Selon la Russie, 2,8 millions d’Ukrainiens sont arrivés sur son sol

Photo ALEXANDER NEMENOV AFP.

Plus de 2,8 millions d’Ukrainiens, dont 448 000 enfants, ont franchi la frontière russe depuis le début de ce que l’agence officielle Tass appelle “l’escalade de la situation” dans le Donbass, à savoir l’invasion russe de l’Ukraine le 24 février. L’agence cite une “source au sein des forces de l’ordre” qui a souhaité garder l’anonymat.

Toujours selon cette source, la moitié de ces personnes proviennent de la République populaire de Donetsk (DNR) et de la République populaire de Louhansk (LNR), les deux républiques séparatistes du Donbass, dans l’est de l’Ukraine, reconnues à ce jour seulement par Moscou, Pyongyang et Damas.

Ce chiffre ne tient pas compte, comme le remarque le site de Radio Svoboda, filiale russe de Radio Free Europe / Radio Liberty, du nombre de ceux qui ont quitté par la suite la Russie. Au 19 juillet, selon l’ONU, le nombre d’Ukrainiens en Russie serait plutôt de 1,7 million.

Attribution de la nationalité russe

Ces chiffres sont néanmoins sujets à de nombreuses controverses, la partie ukrainienne estimant notamment que la plupart de ces personnes ont été déplacées contre leur gré sur le territoire russe.

Le 13 juillet, le président Volodymyr Zelensky a dénoncé la “déportation” de près de 2 millions d’Ukrainiens en Russie. Selon lui, ces ressortissants ukrainiens ont été privés de leurs papiers d’identité, intimidés et entravés dans leur désir de rentrer chez eux par les autorités. Il a aussi dénoncé le “kidnapping” de “plusieurs centaines de milliers d’enfants”.

Par un décret présidentiel, Vladimir Poutine a facilité fin mai l’attribution de la nationalité russe aux orphelins venant d’Ukraine.

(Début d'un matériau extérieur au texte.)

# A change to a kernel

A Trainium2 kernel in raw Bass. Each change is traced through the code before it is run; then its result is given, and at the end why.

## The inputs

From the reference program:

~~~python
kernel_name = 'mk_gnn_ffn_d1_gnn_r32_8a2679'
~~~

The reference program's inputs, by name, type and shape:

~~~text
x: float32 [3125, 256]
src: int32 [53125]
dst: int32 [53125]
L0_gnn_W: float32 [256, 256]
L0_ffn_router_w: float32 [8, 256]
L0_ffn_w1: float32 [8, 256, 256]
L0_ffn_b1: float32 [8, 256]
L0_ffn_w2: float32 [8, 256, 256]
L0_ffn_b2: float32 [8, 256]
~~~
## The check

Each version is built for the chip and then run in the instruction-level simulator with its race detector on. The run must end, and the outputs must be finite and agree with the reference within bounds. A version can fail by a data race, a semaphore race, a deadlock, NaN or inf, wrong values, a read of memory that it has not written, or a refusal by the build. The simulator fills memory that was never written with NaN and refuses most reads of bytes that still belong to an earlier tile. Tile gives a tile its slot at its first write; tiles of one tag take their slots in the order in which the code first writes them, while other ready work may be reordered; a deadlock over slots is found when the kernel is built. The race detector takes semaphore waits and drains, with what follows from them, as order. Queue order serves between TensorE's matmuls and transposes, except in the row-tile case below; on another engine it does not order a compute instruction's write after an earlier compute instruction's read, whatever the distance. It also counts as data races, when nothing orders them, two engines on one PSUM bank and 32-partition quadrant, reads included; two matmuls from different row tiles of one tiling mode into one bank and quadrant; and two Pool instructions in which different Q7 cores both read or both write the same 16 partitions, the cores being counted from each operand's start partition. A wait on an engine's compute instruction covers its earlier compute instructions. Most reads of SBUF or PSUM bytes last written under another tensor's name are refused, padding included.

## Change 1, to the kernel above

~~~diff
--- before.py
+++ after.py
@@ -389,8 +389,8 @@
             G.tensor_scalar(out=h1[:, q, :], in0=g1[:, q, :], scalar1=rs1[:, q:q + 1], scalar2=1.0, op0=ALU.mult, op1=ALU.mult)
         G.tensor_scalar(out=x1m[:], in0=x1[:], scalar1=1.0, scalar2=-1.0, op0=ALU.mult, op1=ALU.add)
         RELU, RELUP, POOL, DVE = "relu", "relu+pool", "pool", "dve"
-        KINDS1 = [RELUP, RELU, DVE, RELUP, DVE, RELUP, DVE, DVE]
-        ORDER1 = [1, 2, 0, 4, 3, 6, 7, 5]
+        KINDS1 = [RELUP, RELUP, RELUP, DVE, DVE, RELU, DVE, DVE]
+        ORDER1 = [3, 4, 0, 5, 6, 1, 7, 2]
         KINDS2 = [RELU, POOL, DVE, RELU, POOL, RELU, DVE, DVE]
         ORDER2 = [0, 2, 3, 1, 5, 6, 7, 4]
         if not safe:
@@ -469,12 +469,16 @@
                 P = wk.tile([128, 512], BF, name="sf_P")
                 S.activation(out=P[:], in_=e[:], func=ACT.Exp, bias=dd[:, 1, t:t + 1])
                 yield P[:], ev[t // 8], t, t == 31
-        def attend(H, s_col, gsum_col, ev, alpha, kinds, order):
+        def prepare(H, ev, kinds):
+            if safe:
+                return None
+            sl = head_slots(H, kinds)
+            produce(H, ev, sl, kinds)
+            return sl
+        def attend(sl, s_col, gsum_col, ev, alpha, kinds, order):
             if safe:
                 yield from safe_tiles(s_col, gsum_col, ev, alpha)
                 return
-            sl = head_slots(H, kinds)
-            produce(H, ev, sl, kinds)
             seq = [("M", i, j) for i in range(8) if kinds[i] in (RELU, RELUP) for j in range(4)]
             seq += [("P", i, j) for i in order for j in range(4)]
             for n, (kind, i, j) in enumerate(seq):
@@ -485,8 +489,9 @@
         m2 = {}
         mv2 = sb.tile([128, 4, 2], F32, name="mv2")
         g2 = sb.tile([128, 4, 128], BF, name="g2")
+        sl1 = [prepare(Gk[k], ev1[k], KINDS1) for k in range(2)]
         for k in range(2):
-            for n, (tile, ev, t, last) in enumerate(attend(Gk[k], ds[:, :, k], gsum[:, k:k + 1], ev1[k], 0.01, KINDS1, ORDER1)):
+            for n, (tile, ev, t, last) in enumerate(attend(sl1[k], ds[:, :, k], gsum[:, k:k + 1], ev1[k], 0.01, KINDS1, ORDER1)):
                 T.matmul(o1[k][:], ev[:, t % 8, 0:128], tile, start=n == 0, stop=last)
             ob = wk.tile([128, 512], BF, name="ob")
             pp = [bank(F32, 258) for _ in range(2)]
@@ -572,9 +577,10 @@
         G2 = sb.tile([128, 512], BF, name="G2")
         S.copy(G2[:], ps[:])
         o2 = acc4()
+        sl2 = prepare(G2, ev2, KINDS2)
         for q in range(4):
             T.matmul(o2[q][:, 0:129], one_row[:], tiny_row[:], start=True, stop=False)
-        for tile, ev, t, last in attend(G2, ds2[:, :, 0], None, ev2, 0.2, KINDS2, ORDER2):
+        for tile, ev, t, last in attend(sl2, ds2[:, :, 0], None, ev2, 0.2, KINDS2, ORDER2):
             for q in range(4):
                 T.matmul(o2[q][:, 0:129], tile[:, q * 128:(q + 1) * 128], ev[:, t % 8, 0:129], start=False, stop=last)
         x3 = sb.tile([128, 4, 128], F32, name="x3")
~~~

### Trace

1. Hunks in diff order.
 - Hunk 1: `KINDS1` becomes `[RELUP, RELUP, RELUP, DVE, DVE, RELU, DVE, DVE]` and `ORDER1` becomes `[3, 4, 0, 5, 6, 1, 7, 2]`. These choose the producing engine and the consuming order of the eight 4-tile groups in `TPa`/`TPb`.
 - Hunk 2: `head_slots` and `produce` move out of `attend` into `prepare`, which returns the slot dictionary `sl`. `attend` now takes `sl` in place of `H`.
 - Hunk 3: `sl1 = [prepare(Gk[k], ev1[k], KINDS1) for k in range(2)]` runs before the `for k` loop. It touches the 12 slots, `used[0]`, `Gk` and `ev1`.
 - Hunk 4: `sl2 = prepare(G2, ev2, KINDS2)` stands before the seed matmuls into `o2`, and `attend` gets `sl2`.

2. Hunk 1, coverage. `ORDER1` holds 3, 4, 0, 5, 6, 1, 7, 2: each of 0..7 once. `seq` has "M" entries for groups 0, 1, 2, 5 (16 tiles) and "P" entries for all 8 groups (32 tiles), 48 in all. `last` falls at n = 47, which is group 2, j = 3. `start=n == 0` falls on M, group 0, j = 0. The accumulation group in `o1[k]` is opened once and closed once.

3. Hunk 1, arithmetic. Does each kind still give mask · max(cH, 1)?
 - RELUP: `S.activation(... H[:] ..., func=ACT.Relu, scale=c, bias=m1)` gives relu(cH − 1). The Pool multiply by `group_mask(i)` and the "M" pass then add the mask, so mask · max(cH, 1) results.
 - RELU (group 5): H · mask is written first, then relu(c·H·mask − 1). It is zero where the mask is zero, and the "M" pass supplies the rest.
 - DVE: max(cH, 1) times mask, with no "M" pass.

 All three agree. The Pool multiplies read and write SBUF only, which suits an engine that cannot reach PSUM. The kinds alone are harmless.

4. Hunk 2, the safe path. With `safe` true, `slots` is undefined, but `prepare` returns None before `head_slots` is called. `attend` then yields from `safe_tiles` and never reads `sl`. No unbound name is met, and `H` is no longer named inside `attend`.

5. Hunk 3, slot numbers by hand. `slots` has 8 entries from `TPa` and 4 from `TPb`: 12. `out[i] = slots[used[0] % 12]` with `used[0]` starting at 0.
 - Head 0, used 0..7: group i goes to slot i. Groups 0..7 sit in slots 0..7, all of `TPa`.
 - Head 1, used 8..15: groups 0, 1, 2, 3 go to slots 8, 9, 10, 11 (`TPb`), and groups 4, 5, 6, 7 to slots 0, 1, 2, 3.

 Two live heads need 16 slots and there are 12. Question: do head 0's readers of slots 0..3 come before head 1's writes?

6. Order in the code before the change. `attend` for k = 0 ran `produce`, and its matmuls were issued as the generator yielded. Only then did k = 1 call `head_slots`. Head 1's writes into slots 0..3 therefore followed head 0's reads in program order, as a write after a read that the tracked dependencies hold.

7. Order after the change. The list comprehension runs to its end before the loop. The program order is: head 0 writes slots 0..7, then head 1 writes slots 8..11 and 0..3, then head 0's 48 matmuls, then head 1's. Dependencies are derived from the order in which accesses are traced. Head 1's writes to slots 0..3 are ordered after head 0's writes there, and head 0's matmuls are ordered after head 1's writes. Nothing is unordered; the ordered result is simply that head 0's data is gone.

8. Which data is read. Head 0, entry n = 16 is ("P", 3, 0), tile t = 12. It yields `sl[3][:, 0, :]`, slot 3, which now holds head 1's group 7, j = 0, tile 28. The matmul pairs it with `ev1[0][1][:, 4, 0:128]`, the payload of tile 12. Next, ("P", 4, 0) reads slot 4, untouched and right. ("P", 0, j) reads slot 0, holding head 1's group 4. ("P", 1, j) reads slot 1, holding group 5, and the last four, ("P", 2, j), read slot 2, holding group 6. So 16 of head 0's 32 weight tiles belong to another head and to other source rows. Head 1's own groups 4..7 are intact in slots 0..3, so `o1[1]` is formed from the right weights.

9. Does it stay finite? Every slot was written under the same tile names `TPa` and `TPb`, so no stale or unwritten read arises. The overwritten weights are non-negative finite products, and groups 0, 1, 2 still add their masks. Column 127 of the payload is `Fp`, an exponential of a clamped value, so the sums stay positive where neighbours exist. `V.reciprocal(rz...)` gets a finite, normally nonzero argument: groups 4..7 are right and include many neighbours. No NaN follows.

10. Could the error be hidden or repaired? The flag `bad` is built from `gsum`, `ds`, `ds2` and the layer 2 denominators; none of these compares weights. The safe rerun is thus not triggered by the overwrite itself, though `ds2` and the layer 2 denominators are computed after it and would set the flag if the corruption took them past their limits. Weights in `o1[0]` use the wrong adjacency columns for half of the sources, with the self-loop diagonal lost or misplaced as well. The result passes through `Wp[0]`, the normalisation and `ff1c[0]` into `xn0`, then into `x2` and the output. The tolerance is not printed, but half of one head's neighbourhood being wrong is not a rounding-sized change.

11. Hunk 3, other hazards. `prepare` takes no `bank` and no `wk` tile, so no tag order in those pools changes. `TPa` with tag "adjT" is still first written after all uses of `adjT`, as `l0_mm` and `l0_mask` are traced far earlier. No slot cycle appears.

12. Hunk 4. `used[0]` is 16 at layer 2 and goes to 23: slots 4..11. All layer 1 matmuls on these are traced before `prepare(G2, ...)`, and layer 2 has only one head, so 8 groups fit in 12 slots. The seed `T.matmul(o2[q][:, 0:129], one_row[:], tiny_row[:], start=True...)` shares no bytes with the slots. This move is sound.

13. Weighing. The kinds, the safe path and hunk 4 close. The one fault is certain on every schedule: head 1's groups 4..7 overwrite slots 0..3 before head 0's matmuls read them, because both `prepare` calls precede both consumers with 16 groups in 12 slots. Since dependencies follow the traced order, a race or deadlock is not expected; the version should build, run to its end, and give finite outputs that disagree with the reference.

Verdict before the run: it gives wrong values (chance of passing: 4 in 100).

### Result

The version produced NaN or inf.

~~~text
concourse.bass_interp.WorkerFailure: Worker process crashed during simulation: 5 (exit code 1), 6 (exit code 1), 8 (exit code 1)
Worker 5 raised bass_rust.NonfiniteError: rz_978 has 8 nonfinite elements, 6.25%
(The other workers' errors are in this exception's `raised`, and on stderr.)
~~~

Selon la presse d’opposition russe, une centaine d’entre eux aurait déjà été placée dans des familles d’accueil à travers la Russie sans que les autorités ukrainiennes ou leurs parents aient donné leur consentement.

Toutefois, comme le rappelle Radio Svoboda, selon la convention de Genève relative à la protection des personnes civiles en temps de guerre, les parties belligérantes doivent assurer des couloirs humanitaires pour les enfants dans les zones de conflit, mais soit vers des zones plus sûres de leur pays d’origine, soit vers un pays neutre. Ce qui n’est pas le cas de la Russie.